Multifamily owners with existing variable rate loans

This is the segment of multifamily owners that have received the most attention over the last year or so.  A variable rate loan is a loan with an interest rate that is not “fixed” upon inception.  So, if interest rates go up or down, the borrower’s rate will fluctuate accordingly over the duration of the loan. The common headline about operators in this situation is: they did not budget for the unprecedented increase in rates over the past couple years, and therefore, will default on their loans, or at the very least, not meet their return projections to investors because of the higher interest expense.  As with most headlines, this rings true for some investors with variable rate loans, but not all.

Decreasing interest rates benefit operators with variable rate loans because it decreases their interest payments, or potentially allows them to find a buyer to acquire their asset at a slightly higher price.  But for operators who are already in default or underwater on their loans, it could be too little too late.  

Multifamily owners with long-term, fixed-rate debt

Multifamily owners with long-term, fixed-rate debt, are generally in a good position. If interest rates continue to decrease, multifamily real estate values should increase over time.  Having fixed-rate debt allows owners to know what their monthly mortgage payment is going to be over the next 3-, 5-, 10-years, and helps owners avoid being the “motivated seller”, which often results in selling at a discount.  The ability to have flexibility as to when you sell is a huge advantage. 

The one thing to keep an eye on, is that lower interest rates does typically spur new housing development.  New housing supply creates more housing competition and can flatten rent growth, resulting in lower multifamily values.  Since there is a large housing shortage nation wide, this is not necessarily a near-term concern, but Supply and Demand dynamics is always something to keep an eye on in your local market.    

Multifamily Acquisitions

The general sentiment is that when interest rates are lower, it becomes a good time to buy.  But that is not necessarily true.

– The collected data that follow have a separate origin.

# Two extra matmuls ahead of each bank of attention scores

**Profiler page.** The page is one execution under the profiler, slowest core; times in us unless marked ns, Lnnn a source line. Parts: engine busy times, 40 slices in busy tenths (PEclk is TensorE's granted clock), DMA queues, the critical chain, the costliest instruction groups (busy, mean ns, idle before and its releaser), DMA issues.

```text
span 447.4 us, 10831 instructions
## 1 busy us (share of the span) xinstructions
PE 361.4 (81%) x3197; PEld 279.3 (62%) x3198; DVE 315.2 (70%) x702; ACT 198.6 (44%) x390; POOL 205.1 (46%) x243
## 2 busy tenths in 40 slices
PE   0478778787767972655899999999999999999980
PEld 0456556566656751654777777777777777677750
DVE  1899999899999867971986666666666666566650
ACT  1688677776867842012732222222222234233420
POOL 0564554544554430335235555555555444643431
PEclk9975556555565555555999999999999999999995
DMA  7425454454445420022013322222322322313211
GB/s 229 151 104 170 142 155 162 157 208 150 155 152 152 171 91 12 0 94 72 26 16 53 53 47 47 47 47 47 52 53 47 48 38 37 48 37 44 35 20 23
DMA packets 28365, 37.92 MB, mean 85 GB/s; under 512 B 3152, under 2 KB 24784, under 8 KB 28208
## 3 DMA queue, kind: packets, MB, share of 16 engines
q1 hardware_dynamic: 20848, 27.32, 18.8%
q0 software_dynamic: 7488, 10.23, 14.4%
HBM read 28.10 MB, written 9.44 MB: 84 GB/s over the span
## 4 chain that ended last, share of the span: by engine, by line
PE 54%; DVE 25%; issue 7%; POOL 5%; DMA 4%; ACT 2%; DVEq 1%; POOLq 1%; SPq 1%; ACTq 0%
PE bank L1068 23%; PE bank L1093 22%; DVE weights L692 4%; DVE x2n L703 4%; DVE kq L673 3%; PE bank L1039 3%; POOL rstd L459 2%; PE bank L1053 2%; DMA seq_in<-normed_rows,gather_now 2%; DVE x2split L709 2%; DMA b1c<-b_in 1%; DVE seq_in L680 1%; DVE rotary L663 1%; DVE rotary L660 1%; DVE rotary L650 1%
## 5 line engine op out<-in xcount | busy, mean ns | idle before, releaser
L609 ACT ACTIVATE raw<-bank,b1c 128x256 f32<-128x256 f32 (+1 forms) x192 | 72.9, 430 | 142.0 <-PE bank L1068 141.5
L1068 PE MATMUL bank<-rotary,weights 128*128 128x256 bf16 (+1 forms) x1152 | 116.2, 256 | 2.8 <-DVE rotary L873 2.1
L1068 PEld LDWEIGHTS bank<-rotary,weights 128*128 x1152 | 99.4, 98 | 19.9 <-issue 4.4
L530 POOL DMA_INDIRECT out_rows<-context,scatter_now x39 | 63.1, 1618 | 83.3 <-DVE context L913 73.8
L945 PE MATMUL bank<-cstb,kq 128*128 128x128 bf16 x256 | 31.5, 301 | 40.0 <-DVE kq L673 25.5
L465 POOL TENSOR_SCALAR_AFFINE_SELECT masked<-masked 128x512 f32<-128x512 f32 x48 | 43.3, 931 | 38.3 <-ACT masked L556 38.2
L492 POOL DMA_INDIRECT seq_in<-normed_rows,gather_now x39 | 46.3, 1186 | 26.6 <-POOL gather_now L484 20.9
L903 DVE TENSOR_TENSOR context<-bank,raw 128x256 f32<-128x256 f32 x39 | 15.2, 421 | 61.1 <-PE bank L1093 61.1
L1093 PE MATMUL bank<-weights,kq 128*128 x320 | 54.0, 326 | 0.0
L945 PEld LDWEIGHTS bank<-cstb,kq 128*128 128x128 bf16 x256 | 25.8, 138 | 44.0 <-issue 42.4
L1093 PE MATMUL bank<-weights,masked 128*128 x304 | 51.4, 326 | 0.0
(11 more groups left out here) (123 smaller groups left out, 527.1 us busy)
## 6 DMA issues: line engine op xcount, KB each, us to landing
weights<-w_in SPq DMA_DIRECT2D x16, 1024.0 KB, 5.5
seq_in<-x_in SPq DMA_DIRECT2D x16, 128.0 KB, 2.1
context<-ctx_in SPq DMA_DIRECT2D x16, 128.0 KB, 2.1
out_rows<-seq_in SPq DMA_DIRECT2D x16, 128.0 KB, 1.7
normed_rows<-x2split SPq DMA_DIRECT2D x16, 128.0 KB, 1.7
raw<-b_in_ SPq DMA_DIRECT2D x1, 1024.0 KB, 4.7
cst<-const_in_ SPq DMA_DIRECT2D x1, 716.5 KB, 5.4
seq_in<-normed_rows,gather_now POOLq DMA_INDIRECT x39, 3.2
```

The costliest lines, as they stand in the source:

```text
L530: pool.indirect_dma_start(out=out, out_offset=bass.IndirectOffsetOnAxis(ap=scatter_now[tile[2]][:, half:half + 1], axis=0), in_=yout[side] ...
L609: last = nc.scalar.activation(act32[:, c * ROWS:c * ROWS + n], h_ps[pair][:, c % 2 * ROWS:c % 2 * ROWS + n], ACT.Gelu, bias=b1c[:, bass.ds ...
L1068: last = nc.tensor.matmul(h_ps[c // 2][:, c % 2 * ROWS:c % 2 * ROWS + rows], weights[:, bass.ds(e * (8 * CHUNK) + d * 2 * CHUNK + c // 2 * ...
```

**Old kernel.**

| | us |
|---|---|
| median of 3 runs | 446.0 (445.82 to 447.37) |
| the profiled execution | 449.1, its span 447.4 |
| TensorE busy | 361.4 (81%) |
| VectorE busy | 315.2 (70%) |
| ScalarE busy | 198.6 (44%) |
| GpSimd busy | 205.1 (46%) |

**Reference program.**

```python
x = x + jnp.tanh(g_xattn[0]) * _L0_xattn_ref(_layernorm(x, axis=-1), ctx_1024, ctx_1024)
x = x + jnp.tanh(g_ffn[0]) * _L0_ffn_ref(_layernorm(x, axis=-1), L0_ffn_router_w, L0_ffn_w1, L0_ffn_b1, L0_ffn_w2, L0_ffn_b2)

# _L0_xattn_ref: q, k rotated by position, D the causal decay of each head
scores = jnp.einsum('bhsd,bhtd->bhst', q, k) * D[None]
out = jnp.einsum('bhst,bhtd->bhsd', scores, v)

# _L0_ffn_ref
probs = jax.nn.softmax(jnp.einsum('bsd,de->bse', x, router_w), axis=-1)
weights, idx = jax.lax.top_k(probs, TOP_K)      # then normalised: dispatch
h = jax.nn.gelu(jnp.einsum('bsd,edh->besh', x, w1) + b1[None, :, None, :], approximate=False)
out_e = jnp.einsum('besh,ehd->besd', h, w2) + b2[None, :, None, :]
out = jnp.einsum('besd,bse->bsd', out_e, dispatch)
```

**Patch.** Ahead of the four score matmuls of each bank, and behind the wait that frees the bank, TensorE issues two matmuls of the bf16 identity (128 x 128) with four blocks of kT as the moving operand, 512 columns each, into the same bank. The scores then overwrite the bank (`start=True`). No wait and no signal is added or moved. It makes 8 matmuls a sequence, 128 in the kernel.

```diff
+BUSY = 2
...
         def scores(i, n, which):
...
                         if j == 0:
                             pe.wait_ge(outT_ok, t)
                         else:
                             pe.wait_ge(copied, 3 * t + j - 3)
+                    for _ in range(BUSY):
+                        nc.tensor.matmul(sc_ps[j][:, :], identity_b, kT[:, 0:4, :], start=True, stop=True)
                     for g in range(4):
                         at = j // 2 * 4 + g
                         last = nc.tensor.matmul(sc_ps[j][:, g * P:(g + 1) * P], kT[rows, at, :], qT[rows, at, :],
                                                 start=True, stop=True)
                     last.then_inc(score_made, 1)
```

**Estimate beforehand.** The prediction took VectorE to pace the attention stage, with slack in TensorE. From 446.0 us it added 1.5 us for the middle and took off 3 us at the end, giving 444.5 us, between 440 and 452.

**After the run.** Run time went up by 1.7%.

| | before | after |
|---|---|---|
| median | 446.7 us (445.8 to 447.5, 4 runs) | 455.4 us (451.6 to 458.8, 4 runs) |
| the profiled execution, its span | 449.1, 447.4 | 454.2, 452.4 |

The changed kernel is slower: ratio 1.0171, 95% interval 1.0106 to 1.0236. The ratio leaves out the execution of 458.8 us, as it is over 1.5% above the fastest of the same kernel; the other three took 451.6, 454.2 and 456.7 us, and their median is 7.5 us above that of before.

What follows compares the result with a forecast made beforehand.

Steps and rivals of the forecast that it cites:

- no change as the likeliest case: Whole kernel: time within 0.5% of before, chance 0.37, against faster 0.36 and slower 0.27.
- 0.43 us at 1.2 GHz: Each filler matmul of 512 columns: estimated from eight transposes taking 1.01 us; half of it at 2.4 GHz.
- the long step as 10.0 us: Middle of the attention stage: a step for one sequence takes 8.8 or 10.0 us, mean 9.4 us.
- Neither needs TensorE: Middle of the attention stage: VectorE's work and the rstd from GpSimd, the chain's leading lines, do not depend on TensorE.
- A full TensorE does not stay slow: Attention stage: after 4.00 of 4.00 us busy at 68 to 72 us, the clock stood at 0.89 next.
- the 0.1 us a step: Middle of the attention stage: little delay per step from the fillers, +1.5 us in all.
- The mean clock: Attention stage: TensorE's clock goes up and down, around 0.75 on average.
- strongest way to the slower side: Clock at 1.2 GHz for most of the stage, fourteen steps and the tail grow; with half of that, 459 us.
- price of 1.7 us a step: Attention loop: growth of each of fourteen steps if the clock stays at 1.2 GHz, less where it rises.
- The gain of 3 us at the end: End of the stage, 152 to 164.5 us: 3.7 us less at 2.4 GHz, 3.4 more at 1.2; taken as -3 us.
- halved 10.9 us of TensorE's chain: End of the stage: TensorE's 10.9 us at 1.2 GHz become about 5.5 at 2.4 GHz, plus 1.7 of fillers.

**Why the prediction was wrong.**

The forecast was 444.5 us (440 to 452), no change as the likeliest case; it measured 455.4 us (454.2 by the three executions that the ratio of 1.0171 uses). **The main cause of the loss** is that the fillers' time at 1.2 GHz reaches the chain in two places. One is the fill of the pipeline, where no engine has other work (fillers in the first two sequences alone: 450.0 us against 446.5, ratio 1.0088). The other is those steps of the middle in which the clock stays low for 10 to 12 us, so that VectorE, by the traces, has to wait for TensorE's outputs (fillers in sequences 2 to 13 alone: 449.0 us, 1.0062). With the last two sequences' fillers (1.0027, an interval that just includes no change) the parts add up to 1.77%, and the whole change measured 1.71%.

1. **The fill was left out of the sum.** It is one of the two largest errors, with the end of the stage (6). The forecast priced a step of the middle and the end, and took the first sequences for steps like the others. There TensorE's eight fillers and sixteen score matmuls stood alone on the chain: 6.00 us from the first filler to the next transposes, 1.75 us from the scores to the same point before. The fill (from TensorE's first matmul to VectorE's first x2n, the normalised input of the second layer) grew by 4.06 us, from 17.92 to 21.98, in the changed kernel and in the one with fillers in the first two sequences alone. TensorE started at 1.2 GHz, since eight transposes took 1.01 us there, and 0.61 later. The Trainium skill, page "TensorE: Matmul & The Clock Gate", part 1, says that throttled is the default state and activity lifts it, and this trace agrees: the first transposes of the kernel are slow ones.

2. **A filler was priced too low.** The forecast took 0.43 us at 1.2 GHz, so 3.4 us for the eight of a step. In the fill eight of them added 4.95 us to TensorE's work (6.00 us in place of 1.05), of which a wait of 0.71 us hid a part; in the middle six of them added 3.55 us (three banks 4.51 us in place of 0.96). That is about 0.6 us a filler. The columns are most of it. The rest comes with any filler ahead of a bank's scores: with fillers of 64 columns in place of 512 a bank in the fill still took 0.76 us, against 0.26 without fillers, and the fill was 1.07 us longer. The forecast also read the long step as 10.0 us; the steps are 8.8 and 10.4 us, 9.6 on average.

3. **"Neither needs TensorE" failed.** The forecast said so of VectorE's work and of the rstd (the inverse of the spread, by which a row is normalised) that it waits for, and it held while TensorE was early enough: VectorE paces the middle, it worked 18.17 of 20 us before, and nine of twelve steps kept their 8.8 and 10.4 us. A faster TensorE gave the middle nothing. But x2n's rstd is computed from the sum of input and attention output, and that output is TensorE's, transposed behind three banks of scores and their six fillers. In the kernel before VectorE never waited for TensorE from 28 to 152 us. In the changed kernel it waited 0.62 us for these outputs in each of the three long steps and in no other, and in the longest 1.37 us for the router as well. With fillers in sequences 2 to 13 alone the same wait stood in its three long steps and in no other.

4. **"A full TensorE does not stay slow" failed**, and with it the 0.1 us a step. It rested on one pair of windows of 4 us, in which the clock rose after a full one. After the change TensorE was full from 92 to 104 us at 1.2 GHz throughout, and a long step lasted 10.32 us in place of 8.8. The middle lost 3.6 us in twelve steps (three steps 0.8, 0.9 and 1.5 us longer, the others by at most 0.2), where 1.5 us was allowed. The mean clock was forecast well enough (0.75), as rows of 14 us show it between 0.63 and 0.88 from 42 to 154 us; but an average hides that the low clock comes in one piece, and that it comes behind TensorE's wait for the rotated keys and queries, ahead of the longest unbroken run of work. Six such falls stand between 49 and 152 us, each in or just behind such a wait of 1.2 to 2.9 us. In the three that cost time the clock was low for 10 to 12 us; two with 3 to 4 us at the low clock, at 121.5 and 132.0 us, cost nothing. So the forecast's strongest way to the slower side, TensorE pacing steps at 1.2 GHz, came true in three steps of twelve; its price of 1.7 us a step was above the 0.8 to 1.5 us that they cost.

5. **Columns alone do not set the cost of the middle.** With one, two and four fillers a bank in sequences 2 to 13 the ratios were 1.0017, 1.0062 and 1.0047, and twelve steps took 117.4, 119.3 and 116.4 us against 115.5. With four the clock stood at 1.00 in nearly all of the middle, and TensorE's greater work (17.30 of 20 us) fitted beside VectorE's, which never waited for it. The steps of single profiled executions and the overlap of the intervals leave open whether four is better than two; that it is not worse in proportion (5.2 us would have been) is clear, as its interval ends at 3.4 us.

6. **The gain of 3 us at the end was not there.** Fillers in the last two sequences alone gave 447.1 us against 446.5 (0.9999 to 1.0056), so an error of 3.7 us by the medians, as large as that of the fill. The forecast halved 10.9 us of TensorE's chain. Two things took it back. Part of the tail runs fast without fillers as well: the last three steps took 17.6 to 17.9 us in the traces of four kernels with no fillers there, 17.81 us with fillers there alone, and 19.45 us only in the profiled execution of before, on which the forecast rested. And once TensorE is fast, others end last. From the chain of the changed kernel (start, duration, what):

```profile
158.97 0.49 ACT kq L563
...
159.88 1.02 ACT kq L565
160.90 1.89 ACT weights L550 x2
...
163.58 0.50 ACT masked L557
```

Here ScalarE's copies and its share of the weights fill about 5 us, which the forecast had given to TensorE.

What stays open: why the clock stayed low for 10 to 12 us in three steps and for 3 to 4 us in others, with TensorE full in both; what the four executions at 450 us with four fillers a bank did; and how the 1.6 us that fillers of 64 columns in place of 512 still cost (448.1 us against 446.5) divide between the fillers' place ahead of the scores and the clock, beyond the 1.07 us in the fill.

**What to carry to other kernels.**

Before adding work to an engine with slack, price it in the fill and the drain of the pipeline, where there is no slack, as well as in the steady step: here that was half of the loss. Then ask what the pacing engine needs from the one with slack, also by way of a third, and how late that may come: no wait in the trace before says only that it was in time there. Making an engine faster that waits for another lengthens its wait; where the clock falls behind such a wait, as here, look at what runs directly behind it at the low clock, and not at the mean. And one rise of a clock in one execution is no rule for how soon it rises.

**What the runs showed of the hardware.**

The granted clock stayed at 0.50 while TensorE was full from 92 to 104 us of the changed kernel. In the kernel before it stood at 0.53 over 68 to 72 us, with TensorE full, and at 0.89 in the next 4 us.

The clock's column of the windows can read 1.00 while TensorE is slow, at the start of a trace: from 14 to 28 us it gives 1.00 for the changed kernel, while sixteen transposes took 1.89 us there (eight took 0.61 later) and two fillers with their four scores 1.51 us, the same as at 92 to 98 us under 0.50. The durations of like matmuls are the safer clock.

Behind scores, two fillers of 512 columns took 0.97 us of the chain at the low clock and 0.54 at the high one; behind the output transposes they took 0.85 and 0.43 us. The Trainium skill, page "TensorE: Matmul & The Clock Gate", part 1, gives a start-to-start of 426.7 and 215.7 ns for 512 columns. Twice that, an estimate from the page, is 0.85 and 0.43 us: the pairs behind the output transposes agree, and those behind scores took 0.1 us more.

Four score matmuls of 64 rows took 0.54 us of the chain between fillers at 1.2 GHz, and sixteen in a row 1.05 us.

Every real estate cycle is different, but we have seen in the past that when rates go down, lenders typically become more willing to lend.  This is partially because with lower rates, it is easier for borrowers to meet the lenders Debt Coverage Ratio requirement.  But there is typically a more aggressive sentiment among lenders as well.  In a more aggressive lending environment, it may be an “easier” time to acquire multifamily real estate, but that does not necessarily mean it is a “good” time to acquire multifamily real estate.  Again, over time, when interest rates go down, values go up.  So, if you are borrowing money at a lower rate, but paying a higher price for the asset, isn’t it really net neutral?  In 2021 and 2022 rates were near zero and lenders were extremely aggressive, was that the right time to buy multifamily real estate?  In hindsight, we now know that time period was the peak of the last cycle. 

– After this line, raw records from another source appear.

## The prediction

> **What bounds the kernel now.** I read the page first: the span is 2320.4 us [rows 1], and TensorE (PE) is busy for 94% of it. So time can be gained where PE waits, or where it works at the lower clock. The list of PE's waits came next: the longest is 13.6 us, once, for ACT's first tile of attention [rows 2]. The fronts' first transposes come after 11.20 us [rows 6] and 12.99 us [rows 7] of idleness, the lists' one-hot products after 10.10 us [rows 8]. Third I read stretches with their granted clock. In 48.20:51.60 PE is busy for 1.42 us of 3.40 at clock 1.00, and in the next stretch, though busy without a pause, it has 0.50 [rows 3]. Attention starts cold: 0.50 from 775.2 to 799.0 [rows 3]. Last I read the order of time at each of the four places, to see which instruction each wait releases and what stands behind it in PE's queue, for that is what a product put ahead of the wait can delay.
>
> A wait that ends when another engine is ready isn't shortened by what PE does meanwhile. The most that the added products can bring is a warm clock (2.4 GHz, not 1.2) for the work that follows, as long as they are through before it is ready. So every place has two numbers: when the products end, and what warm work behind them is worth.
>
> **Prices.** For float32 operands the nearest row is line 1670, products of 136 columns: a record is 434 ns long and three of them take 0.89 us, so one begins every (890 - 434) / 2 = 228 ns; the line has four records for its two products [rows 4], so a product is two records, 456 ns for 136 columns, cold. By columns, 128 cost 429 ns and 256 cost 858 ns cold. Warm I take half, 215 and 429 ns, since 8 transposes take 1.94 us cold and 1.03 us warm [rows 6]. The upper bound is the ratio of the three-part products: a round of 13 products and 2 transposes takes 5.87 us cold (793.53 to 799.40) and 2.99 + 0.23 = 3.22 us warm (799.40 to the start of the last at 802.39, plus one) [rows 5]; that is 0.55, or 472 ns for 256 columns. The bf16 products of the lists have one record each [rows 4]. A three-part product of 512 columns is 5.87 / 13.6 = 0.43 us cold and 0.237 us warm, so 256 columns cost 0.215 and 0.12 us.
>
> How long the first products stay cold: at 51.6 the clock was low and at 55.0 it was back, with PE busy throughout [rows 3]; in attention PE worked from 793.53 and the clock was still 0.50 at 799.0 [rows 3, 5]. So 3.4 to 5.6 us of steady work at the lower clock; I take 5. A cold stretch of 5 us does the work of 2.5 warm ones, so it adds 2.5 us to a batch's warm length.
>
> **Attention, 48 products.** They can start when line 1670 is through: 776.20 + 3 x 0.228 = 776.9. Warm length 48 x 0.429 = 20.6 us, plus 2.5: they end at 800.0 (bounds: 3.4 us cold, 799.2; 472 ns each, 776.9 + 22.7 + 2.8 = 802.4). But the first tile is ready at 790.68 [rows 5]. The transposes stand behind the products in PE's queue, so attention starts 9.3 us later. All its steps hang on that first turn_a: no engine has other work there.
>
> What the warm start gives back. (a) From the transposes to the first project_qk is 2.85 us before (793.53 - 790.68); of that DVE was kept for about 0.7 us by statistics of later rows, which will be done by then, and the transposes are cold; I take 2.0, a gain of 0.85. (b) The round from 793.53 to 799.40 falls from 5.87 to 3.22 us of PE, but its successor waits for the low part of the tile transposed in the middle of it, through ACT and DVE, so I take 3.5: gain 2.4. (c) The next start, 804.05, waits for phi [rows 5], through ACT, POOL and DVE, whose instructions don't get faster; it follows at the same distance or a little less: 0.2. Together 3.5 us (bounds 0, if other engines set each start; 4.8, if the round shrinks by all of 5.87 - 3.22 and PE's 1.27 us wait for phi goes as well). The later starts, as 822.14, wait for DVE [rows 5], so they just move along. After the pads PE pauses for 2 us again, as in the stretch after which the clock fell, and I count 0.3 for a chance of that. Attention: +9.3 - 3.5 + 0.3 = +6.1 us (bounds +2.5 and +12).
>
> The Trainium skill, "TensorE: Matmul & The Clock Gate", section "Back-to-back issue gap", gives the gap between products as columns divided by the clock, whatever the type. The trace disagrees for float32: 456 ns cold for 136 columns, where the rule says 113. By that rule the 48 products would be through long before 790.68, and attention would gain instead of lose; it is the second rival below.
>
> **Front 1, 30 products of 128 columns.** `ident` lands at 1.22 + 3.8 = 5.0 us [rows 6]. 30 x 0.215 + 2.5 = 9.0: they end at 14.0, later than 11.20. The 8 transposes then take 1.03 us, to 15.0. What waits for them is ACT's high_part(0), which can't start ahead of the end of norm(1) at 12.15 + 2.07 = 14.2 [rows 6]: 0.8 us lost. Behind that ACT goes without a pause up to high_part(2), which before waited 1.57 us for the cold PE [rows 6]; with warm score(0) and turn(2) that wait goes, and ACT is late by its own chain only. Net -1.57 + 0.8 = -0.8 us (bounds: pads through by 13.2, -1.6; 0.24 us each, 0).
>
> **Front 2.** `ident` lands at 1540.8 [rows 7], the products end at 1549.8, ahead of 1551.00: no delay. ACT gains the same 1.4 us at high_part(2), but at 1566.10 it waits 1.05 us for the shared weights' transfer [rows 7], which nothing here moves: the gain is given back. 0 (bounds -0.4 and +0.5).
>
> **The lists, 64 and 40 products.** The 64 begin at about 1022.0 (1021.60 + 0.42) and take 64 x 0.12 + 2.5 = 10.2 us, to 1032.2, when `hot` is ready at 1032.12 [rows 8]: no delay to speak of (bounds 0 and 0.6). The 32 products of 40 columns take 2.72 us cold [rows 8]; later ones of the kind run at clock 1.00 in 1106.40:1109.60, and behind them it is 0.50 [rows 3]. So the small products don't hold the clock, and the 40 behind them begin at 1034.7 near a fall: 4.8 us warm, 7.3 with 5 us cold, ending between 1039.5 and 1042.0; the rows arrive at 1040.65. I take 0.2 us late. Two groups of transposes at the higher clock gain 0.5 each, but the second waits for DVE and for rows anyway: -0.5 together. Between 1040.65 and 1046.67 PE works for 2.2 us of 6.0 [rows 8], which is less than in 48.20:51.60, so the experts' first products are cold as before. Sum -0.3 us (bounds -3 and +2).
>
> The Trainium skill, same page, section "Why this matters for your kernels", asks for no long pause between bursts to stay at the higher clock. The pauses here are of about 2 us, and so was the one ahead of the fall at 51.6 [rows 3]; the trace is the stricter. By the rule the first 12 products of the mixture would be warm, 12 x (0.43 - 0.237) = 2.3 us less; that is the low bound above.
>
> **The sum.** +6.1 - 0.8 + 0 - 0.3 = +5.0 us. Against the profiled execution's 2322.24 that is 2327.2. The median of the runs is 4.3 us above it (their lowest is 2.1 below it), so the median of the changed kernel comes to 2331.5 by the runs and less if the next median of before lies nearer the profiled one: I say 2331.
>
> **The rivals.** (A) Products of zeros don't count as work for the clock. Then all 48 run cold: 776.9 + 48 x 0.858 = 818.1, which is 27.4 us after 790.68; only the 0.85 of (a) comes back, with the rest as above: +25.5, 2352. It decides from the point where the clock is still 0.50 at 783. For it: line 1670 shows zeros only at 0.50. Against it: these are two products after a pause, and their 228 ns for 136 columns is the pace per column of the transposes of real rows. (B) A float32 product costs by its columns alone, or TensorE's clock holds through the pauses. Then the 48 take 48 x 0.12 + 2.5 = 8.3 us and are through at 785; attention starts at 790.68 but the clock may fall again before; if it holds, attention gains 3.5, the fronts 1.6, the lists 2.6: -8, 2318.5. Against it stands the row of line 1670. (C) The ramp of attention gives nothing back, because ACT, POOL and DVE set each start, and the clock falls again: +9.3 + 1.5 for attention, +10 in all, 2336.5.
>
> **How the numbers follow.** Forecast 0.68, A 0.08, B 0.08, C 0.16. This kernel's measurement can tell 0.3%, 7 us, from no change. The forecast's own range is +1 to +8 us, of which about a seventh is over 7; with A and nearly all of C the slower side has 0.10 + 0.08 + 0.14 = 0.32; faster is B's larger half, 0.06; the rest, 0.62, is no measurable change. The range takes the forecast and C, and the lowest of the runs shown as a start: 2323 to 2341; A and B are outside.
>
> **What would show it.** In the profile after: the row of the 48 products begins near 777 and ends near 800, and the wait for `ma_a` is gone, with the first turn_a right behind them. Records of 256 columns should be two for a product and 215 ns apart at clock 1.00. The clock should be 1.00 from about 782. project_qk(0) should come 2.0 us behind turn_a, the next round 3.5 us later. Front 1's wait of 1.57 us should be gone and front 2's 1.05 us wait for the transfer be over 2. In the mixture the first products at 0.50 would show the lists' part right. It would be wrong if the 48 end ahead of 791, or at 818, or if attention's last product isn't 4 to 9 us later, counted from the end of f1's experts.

Decreasing interest rates is typically a signal of a softening economy as well.  If that is the case, I think most would agree that it is not the right time to buy as the economy softens.  I am not making any predictions as to where the economy is heading, rather simply trying to debunk the sentiment that just because interest rates go down, it immediately becomes a good time to buy.  There is a lot more that goes into it.

While it is important to monitor interest rates, there are much more important things to pay attention to as a real estate operator or investor that get far less attention. 

As an operator, spend time building out your acquisition pipeline and systems so you can find good deals at any point in the cycle. Spend time building out your asset management team and systems so you can execute your asset management plan more efficiently.  Spend time building out your investor relations systems so you can effectively communicate with your investors.  As a passive investor, look for these operators that have built up good systems, a good team, and a good track record.  The team you invest in is far more important than the environment you invest is.